Aguilar also argues that the defense advanced by his counsel prejudiced him by emphasizing his cocaine use. Yet his use of illegal drugs was already established by evidence introduced by the prosecution, and his counsel's use of his habit was an attempt to turn that evidence to his advantage. Counsel's strategic choice did not constitute error, and in any event Aguilar has shown no prejudice.

III. Failing to conduct plea negotiations


Finally, Aguilar argues that his attorney should have been more aggressive in pursuing plea negotiations with the prosecutor, and that her failure to do so prejudiced him.


Aguilar's counsel submitted a declaration stating that she and Aguilar had discussed the possibility of a plea bargain, perhaps for voluntary manslaughter. The state prosecutor's office, however, would not make any offers. Although Aguilar's counsel initiated plea negotiations with the prosecutor, the prosecutor refused to offer anything less than first-degree murder. [Red Br. p. 21]


Aguilar emphasizes the importance of plea bargaining and submits that failure to seek a plea bargain is evidence of incompetence. In this case, however, Aguilar's counsel stated that she did seek a plea bargain but was rebuffed. Aguilar apparently believes that his trial counsel should have tried harder, submitting a declaration from his attorney on appeal that in his experience it is rare that one attempt results in a plea disposition, and that it is "customary" for defense attorneys to continue to press for negotiations. [ER pp. 65-66]

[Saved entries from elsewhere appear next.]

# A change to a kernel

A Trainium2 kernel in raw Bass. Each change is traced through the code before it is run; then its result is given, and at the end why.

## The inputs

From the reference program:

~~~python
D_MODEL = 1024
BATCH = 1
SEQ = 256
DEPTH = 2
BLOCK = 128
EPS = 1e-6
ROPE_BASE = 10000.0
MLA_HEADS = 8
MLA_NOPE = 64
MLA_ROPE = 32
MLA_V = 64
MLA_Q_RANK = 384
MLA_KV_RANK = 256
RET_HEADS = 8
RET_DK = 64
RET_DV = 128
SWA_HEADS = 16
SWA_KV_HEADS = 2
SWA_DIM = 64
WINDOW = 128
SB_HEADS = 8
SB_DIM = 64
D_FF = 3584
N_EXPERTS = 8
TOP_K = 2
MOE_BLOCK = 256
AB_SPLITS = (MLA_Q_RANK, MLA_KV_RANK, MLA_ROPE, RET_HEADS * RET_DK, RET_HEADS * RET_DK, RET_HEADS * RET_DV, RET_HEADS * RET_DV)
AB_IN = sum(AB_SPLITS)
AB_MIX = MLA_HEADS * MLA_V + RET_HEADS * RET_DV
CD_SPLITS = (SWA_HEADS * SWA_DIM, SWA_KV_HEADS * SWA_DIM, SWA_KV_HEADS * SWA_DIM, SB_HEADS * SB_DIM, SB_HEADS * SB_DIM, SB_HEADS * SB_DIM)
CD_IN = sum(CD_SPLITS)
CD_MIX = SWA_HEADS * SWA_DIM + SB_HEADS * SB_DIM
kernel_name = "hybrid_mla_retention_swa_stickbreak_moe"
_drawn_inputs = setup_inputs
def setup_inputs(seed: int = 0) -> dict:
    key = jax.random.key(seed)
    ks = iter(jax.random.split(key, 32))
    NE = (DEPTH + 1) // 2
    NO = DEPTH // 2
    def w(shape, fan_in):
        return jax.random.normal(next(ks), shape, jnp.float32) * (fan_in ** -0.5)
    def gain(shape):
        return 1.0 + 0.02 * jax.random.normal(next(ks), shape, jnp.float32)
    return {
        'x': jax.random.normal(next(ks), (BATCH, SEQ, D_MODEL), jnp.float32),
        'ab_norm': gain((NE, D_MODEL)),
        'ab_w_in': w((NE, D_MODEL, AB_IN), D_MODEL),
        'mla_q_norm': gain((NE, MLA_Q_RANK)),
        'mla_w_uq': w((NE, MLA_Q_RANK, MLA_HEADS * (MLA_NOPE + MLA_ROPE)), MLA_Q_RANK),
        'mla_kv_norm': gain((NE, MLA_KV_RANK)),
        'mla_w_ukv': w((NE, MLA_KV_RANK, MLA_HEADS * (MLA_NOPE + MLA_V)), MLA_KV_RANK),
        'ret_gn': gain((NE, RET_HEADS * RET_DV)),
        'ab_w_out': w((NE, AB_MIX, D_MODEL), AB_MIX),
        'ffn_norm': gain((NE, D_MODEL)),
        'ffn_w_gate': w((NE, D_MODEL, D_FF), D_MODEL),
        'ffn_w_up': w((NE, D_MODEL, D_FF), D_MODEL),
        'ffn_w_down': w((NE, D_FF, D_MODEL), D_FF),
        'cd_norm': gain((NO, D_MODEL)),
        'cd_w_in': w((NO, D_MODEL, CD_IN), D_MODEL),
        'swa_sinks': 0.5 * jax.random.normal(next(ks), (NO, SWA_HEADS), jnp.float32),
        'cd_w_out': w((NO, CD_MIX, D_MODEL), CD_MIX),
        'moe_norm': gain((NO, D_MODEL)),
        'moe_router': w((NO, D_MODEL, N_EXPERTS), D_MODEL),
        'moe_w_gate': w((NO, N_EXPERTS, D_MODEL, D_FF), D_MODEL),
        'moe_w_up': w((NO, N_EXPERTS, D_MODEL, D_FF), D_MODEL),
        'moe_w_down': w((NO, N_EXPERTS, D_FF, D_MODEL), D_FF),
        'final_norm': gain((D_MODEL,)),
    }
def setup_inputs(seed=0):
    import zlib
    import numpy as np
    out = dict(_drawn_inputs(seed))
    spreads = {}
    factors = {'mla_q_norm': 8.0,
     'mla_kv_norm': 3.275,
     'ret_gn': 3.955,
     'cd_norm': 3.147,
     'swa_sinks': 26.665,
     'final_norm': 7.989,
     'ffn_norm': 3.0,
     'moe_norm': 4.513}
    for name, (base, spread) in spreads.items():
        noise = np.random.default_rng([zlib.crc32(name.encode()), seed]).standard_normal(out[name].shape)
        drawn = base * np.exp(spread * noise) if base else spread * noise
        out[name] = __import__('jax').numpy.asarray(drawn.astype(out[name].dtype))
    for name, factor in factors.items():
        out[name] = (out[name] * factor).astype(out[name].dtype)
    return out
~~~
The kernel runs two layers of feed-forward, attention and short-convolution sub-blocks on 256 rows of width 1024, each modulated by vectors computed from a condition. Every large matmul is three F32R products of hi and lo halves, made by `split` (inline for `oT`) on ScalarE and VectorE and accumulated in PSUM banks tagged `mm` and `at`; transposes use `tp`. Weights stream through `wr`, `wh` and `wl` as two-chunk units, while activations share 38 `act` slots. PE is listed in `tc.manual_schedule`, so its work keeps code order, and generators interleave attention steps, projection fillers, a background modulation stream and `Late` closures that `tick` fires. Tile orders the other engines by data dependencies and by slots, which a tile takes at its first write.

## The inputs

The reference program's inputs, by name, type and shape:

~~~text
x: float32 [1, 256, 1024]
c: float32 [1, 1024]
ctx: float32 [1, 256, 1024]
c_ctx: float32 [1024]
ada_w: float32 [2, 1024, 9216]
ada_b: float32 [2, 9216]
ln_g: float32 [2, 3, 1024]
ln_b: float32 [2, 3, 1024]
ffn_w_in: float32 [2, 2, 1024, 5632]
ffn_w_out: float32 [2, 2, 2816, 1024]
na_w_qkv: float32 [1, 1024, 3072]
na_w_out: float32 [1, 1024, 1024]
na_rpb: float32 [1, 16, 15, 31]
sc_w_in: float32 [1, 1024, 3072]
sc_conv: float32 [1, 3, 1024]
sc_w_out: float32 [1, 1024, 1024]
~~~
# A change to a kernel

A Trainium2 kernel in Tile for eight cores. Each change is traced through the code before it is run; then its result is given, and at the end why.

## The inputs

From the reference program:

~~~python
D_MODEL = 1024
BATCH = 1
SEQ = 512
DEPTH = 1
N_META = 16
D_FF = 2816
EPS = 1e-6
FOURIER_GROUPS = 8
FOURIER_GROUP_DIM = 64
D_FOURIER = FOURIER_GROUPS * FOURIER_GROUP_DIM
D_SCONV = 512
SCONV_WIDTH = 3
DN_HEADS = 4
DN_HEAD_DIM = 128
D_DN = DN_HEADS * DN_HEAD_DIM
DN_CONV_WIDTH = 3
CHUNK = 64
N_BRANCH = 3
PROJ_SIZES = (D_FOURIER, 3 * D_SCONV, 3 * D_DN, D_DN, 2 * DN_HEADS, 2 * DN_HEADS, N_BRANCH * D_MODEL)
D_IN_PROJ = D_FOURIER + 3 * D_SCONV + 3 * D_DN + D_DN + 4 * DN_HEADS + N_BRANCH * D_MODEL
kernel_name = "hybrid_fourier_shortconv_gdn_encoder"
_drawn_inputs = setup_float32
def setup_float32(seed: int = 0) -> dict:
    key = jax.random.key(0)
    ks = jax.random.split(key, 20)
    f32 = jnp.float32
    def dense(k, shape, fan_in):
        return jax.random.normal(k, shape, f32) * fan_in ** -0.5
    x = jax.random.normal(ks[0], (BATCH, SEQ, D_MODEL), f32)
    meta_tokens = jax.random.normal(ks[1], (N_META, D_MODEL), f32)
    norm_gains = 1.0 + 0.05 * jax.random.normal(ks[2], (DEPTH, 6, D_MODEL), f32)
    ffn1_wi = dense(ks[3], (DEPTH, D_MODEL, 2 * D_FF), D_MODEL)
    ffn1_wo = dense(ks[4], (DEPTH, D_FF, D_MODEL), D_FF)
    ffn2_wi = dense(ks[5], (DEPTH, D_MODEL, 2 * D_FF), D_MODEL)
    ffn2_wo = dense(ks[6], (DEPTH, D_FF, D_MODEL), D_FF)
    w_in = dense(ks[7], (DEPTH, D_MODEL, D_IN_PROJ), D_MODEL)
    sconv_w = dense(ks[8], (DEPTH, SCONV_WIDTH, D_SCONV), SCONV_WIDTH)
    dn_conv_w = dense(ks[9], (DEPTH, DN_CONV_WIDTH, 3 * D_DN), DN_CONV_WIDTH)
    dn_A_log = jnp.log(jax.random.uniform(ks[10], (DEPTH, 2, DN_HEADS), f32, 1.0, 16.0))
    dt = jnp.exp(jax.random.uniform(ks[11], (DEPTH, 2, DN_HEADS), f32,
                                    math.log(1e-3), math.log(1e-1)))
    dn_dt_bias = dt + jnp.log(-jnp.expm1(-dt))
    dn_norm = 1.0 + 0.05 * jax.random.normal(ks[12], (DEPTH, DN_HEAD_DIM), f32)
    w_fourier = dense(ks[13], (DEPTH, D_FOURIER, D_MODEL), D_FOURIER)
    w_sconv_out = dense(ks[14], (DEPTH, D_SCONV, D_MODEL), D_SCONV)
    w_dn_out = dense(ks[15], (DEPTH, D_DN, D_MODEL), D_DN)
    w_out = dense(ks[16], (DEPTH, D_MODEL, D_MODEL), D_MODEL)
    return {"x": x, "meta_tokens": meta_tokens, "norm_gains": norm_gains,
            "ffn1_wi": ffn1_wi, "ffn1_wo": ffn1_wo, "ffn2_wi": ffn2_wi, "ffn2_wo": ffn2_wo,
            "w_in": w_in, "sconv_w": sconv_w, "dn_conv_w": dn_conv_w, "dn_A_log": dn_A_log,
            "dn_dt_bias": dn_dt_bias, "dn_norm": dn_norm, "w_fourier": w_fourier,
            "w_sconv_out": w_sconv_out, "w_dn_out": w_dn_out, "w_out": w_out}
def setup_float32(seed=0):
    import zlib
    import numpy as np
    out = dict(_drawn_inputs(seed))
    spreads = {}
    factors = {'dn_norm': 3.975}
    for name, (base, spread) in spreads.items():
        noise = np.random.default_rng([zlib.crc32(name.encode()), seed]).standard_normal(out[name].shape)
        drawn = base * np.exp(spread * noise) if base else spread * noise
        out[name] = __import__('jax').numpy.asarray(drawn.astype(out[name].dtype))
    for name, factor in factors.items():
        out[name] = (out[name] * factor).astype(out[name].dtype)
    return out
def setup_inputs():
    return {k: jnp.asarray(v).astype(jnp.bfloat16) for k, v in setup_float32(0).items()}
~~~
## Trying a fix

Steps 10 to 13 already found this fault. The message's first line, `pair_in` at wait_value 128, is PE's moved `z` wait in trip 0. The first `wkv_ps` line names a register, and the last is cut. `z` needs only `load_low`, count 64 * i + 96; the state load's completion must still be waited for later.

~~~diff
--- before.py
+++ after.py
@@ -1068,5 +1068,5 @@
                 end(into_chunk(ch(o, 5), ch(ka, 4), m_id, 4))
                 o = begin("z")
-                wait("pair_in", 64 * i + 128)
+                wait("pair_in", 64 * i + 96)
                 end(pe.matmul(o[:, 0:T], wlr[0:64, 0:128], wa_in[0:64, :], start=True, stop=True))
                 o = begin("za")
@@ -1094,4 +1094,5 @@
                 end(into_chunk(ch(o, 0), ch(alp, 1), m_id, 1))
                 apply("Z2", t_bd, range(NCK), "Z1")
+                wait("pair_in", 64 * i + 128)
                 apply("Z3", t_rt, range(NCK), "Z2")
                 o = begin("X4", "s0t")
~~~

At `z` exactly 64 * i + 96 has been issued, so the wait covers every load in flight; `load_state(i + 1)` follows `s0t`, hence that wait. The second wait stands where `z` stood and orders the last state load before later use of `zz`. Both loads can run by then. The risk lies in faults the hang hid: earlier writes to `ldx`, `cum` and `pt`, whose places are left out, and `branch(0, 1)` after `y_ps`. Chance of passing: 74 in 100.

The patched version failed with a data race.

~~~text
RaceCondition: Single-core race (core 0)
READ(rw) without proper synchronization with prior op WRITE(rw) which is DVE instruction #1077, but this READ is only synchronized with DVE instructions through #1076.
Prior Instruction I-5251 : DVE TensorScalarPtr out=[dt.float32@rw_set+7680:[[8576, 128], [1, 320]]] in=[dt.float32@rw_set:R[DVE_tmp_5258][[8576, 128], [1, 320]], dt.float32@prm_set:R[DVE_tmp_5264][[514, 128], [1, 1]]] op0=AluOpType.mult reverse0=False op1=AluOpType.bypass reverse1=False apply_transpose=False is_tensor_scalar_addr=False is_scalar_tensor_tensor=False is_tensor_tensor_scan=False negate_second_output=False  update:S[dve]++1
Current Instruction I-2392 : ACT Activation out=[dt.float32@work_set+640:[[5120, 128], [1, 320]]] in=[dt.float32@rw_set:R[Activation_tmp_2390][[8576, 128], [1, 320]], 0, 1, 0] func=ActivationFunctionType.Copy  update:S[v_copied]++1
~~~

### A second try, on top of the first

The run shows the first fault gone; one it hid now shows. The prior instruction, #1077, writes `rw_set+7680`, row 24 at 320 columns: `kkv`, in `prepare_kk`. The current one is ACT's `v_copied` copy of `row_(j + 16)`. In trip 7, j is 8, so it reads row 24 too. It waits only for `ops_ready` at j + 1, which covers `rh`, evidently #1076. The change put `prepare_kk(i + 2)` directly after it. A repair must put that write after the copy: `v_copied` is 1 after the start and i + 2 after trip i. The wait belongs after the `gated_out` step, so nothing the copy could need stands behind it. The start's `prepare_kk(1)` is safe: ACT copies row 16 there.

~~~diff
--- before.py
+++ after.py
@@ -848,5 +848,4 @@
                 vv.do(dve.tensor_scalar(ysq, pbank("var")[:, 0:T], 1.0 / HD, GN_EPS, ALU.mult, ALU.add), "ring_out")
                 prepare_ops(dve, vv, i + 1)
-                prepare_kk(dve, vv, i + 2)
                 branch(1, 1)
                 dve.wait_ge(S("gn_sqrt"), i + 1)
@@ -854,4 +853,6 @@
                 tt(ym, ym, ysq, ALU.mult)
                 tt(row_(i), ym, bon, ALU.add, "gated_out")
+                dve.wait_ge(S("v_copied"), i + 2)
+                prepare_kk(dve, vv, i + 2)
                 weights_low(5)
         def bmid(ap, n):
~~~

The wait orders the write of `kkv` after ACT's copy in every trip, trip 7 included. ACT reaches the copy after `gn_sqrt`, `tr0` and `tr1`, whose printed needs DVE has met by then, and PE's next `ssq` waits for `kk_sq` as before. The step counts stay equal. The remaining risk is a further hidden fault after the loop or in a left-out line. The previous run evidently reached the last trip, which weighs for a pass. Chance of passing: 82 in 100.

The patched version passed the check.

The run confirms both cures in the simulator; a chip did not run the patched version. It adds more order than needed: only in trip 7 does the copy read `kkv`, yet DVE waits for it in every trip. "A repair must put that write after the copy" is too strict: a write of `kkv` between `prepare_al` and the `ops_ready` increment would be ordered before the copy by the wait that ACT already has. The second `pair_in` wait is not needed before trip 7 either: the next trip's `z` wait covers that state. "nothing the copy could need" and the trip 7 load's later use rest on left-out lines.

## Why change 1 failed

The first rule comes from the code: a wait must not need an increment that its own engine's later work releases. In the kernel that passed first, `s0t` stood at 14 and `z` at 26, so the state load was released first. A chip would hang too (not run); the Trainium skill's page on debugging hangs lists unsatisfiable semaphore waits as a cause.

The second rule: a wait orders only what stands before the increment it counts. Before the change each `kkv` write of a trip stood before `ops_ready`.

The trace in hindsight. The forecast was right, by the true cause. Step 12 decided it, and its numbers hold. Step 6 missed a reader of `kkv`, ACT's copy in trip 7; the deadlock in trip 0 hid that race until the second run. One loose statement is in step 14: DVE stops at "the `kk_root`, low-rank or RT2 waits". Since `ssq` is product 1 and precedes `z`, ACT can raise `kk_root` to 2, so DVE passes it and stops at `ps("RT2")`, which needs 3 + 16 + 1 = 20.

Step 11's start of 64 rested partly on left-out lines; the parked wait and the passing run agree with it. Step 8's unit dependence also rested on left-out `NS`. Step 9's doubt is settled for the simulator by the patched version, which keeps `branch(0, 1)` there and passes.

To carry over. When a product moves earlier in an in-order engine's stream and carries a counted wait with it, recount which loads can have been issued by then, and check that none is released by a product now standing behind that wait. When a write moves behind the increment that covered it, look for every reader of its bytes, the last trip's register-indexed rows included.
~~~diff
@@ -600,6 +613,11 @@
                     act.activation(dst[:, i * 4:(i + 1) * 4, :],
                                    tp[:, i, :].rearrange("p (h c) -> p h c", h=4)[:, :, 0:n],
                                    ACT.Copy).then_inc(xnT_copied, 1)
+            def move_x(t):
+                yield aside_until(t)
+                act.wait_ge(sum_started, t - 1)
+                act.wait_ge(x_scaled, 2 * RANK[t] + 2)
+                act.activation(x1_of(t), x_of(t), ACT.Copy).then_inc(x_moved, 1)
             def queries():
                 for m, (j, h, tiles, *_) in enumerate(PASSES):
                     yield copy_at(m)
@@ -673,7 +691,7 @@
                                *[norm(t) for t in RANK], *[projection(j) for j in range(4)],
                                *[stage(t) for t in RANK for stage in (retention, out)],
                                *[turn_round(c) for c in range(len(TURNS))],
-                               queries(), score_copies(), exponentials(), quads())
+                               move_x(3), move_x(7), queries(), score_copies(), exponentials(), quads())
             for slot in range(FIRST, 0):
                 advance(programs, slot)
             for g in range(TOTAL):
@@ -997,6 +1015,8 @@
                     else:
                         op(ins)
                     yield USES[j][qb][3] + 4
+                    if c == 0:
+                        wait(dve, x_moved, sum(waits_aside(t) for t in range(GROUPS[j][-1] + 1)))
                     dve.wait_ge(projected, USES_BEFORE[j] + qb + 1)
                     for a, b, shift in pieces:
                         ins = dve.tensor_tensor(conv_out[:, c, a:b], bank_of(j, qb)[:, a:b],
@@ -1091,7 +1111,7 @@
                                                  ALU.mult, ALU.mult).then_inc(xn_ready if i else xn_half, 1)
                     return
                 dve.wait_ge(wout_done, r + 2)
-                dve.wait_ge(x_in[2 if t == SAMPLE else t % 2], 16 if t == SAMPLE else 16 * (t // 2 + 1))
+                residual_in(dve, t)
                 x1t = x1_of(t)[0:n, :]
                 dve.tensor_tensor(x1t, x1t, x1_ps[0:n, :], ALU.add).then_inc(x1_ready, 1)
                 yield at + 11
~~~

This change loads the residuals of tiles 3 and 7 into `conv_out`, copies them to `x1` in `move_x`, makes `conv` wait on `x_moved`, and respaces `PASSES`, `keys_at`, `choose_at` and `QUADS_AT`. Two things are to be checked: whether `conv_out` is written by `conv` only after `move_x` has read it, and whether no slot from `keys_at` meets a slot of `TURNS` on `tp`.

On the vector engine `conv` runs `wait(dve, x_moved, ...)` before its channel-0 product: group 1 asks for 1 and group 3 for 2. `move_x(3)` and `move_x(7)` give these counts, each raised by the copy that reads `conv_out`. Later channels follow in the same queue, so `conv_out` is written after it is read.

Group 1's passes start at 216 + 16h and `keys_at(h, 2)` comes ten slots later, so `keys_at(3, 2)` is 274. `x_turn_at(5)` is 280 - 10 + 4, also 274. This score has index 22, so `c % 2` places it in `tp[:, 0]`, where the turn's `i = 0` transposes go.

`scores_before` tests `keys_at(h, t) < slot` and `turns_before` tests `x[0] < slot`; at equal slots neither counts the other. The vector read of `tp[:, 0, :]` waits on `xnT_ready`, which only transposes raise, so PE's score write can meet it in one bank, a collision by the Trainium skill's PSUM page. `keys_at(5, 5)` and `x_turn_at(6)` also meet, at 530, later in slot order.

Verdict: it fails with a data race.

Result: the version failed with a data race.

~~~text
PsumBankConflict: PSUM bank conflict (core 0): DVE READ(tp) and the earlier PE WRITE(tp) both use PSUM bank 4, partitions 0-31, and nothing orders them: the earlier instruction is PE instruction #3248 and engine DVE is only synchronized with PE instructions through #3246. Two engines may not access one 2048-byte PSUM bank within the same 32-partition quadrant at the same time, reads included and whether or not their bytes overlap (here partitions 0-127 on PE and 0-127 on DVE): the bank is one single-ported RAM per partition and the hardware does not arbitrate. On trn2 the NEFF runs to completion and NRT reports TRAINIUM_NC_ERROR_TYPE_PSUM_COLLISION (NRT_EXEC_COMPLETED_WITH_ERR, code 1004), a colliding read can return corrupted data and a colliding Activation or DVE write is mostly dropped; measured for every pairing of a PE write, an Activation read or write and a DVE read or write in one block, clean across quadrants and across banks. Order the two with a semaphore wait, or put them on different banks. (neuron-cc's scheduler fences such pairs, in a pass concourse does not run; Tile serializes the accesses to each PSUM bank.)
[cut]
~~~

These "shoulds" and "customary" practices do not rise to the level of showing that Aguilar's counsel's performance was deficient. Instead, they are differences in the strategy, tactics, and styles of defense attorneys. If Aguilar's counsel had advised him to plead guilty without attempting to obtain a plea to something less than first-degree murder, that might be below the standard of reasonable performance. See Hawkman v. Parratt, 661 F.2d 1161, 1171 (8th Cir.1981). In this case, counsel sought plea negotiations, was rejected, and proceeded to trial, where she argued that her client was not guilty of first-degree murder. No error occurred.





1 Appellant's explanation that he had been invited to play baseball, and planned to use the box cutter to remove worn tape from his bat handle, was corroborated by a message on his telephone answering machine from Richard Bardales, as well as Bardales' testimony at trial.